Friday, Feb. 3
M1-09 (Brickyard mezzanine)
Adapting to student states in a spoken tutorial dialogue system for physics
Diane Litman, professor of computer science, University of Pittsburgh
It has been hypothesized that human tutoring might be so effective because of its use of natural language dialogue. Potential advantages of natural language dialogue as a learning environment include providing opportunities for both the tutor to infer information about a student and the student to participate more actively in the learning process. In this talk Litman describes the design and evaluation of several versions of an adaptive spoken dialogue system for tutoring physics, that uses speech and natural language processing to detect and respond to student states such as uncertainty and disengagement.

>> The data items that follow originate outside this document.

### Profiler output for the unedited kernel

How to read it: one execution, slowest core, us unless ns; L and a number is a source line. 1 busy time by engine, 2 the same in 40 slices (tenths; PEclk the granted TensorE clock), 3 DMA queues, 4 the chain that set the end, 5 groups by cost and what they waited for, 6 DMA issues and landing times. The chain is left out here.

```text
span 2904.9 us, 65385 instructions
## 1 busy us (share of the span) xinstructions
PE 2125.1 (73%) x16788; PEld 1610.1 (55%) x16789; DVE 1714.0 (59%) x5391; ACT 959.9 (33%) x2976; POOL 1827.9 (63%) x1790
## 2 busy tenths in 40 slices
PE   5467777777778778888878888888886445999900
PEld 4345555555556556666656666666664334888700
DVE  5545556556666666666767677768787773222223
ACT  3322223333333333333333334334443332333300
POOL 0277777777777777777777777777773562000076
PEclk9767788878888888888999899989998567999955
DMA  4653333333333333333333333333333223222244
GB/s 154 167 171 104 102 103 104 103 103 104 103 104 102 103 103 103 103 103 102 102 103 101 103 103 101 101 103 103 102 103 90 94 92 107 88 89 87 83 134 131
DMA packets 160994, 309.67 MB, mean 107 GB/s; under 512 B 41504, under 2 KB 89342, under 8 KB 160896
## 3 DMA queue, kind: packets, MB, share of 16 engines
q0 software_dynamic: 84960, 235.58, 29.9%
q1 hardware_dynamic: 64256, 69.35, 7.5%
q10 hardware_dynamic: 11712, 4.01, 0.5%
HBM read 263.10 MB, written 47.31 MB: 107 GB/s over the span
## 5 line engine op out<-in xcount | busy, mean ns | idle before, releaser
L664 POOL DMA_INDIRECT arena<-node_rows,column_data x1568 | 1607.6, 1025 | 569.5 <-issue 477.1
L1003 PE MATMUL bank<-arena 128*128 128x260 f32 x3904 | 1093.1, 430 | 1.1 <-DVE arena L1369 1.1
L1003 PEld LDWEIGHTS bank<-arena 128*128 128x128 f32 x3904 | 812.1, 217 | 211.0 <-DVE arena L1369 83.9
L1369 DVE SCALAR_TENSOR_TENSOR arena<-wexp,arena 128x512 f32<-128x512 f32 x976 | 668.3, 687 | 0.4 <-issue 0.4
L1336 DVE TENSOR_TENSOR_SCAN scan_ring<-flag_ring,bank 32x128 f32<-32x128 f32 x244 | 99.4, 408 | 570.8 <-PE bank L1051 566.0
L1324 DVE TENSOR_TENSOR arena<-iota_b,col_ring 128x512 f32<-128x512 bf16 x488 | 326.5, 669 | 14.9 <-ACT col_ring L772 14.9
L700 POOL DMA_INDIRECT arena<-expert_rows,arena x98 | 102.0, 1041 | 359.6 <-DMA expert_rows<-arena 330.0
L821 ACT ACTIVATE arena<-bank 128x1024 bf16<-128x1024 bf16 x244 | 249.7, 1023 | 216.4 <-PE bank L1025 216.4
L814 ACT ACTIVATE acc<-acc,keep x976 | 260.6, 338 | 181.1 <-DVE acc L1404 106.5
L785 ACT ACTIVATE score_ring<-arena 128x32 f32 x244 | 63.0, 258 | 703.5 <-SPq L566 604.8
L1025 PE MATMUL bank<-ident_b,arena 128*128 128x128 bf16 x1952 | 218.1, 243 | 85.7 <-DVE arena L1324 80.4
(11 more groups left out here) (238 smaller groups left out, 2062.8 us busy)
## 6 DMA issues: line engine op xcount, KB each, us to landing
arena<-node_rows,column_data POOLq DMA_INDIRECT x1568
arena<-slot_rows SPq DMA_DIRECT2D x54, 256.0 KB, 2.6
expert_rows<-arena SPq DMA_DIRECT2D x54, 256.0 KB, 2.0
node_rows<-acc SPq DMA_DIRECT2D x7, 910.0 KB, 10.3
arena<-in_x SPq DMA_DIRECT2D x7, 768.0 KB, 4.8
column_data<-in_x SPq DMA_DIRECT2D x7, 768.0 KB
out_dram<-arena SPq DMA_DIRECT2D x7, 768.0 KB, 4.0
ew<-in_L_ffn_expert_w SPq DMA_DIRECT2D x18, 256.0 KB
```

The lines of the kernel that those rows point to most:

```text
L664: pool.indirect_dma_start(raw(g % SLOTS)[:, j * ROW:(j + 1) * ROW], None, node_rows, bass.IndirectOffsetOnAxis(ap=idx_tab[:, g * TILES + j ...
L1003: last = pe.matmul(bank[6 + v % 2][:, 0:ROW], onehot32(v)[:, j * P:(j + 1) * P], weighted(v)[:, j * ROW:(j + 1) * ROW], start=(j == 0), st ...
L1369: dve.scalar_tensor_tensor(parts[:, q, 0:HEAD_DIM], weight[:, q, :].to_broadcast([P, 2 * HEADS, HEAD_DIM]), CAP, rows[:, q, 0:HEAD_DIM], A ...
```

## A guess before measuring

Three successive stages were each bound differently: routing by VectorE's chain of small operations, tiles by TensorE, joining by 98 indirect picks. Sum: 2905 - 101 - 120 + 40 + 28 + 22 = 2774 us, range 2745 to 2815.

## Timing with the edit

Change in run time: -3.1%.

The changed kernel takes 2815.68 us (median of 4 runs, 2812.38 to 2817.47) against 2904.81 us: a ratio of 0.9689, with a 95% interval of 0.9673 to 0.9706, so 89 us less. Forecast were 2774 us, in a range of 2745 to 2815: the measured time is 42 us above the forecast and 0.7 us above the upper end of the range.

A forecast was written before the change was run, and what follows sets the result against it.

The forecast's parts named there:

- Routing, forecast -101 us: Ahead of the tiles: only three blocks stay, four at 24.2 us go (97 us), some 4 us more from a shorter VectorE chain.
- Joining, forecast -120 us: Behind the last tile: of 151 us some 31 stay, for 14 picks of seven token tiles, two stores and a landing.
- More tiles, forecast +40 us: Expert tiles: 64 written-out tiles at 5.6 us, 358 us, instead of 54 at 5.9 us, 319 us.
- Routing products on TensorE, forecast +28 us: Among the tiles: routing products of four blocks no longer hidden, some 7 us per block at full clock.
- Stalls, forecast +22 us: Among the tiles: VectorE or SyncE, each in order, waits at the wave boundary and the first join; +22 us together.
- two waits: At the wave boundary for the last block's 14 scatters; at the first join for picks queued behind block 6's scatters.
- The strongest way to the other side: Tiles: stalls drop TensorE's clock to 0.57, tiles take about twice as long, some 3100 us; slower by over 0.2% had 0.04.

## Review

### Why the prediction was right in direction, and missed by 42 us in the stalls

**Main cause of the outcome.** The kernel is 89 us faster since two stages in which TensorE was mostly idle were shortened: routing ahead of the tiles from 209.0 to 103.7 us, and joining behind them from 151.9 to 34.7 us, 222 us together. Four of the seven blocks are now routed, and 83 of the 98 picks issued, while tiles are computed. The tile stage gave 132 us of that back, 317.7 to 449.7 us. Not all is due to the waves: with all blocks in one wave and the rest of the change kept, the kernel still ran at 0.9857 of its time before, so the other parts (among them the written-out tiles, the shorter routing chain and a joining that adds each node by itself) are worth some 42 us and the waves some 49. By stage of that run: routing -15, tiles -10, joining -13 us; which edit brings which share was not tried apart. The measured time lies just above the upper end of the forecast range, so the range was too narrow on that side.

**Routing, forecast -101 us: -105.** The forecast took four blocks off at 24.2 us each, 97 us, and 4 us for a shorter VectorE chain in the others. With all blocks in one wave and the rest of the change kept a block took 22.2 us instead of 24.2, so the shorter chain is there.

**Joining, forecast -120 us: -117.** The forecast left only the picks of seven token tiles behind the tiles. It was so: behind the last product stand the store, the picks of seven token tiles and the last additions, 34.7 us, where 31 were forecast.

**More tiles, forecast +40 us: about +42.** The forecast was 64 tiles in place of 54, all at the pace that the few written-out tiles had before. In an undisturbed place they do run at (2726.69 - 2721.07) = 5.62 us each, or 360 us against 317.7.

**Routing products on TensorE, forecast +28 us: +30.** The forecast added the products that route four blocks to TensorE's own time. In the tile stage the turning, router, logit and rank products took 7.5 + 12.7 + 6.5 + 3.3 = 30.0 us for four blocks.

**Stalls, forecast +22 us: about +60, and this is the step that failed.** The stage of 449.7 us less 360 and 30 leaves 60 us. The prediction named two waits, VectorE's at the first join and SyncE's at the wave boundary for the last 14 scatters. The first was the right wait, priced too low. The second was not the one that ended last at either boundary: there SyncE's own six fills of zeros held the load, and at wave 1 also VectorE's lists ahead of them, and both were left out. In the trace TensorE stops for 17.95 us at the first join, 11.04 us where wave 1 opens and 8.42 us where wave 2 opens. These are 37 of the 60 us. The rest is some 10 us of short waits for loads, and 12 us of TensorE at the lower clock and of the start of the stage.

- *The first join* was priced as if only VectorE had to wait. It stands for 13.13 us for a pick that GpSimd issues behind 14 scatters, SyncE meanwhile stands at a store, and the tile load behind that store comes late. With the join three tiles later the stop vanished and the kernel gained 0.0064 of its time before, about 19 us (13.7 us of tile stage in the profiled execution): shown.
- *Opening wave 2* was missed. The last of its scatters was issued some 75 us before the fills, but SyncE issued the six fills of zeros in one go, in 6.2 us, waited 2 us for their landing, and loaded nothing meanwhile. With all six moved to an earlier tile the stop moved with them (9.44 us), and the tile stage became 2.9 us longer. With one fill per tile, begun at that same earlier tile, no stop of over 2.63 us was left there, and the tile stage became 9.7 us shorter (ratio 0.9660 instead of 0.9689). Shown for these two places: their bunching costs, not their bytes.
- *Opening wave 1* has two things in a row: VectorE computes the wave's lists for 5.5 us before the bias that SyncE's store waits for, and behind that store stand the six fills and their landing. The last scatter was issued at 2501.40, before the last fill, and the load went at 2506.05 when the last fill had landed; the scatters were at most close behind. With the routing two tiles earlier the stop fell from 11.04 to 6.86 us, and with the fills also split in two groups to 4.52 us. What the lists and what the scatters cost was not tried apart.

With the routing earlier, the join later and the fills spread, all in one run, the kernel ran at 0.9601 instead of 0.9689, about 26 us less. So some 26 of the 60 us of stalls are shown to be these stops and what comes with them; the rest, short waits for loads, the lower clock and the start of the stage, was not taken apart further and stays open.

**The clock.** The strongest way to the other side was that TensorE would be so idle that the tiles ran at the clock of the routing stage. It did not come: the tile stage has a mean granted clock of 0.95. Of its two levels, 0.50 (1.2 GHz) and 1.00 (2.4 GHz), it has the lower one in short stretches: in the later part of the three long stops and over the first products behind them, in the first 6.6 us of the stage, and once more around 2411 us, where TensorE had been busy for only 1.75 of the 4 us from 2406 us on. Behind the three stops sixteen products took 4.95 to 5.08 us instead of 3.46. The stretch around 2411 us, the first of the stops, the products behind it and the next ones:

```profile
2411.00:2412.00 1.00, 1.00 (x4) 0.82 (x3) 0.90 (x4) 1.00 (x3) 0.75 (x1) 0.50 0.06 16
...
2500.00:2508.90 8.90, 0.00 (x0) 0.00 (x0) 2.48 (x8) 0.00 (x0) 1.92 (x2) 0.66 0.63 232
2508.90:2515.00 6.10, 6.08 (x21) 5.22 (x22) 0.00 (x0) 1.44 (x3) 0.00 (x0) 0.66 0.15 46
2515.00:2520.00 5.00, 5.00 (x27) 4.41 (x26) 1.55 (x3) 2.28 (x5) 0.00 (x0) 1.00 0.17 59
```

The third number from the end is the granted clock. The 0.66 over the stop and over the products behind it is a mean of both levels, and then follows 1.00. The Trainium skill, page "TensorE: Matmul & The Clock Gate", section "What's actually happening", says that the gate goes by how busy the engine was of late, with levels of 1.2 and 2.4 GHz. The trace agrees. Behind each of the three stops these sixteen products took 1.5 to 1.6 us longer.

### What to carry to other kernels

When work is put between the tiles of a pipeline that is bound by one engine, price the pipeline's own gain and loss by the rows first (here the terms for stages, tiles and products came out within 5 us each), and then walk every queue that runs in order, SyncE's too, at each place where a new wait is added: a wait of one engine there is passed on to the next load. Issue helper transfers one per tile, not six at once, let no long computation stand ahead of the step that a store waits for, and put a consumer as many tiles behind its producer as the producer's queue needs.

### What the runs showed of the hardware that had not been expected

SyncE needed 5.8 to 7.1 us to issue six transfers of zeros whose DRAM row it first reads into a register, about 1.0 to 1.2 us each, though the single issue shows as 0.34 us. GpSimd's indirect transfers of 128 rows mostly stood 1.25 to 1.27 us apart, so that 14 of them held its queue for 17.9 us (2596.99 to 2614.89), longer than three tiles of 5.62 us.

She will discuss the empirical approach used to design and implement the system, then present experimental results suggesting that computer tutoring that monitors and adapts to user states over and above correctness can significantly improve both cognitive and metacognitive student abilities.
Bio: Diane Litman is professor of computer science, Senior Scientist with the Learning Research and Development Center and faculty with the Graduate Program in Intelligent Systems, all at the University of Pittsburgh. She received her Ph.D. degree in computer science from the University of Rochester, and was previously a member of the Artificial Intelligence Principles Research Department, AT&T Labs–Research (formerly Bell Laboratories).